• **DESCRIPTION OF THE TASK**
Working from the entries below, tally each line that holds "matmul". Give the tally and nothing else.

----- INPUT DATA

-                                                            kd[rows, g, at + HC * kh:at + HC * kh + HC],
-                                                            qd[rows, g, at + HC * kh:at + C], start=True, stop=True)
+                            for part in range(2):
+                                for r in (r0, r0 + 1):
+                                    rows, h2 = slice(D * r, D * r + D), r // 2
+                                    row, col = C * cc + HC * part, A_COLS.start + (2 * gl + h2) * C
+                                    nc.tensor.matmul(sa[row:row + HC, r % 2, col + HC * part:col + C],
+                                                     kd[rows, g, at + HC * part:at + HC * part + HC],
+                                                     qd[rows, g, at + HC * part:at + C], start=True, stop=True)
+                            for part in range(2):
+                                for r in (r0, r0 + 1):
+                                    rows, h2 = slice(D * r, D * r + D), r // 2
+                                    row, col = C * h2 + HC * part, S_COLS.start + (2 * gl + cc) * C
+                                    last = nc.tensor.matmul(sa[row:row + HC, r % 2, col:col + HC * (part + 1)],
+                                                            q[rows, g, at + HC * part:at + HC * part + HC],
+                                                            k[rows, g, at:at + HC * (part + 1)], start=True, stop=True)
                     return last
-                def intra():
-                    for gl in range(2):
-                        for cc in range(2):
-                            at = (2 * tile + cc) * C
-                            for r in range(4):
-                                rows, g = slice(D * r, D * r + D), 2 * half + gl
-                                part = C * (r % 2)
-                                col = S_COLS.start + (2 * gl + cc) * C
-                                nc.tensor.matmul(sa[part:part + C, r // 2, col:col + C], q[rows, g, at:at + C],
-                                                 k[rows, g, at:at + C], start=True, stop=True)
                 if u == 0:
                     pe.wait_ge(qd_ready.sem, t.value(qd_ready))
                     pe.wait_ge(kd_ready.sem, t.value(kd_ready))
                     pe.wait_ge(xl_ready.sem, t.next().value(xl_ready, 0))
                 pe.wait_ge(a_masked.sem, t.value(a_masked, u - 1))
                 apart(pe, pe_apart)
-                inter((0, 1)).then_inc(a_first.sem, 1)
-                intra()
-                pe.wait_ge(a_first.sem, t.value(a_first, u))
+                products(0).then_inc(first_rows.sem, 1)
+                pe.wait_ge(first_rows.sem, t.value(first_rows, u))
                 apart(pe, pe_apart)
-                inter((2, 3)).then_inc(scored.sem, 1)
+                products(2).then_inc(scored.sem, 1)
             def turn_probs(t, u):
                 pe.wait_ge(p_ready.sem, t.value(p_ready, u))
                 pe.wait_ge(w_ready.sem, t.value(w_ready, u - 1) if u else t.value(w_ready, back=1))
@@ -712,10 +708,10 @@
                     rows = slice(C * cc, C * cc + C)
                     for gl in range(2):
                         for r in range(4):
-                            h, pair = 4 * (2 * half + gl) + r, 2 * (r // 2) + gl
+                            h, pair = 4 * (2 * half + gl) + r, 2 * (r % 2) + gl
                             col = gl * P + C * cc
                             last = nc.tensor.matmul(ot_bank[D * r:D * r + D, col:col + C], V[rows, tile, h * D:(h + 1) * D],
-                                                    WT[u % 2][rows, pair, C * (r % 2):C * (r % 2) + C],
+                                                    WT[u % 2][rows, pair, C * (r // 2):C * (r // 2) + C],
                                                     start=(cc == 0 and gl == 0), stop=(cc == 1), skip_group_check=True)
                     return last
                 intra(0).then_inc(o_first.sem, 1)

----------

• **TASK SOLUTION**
4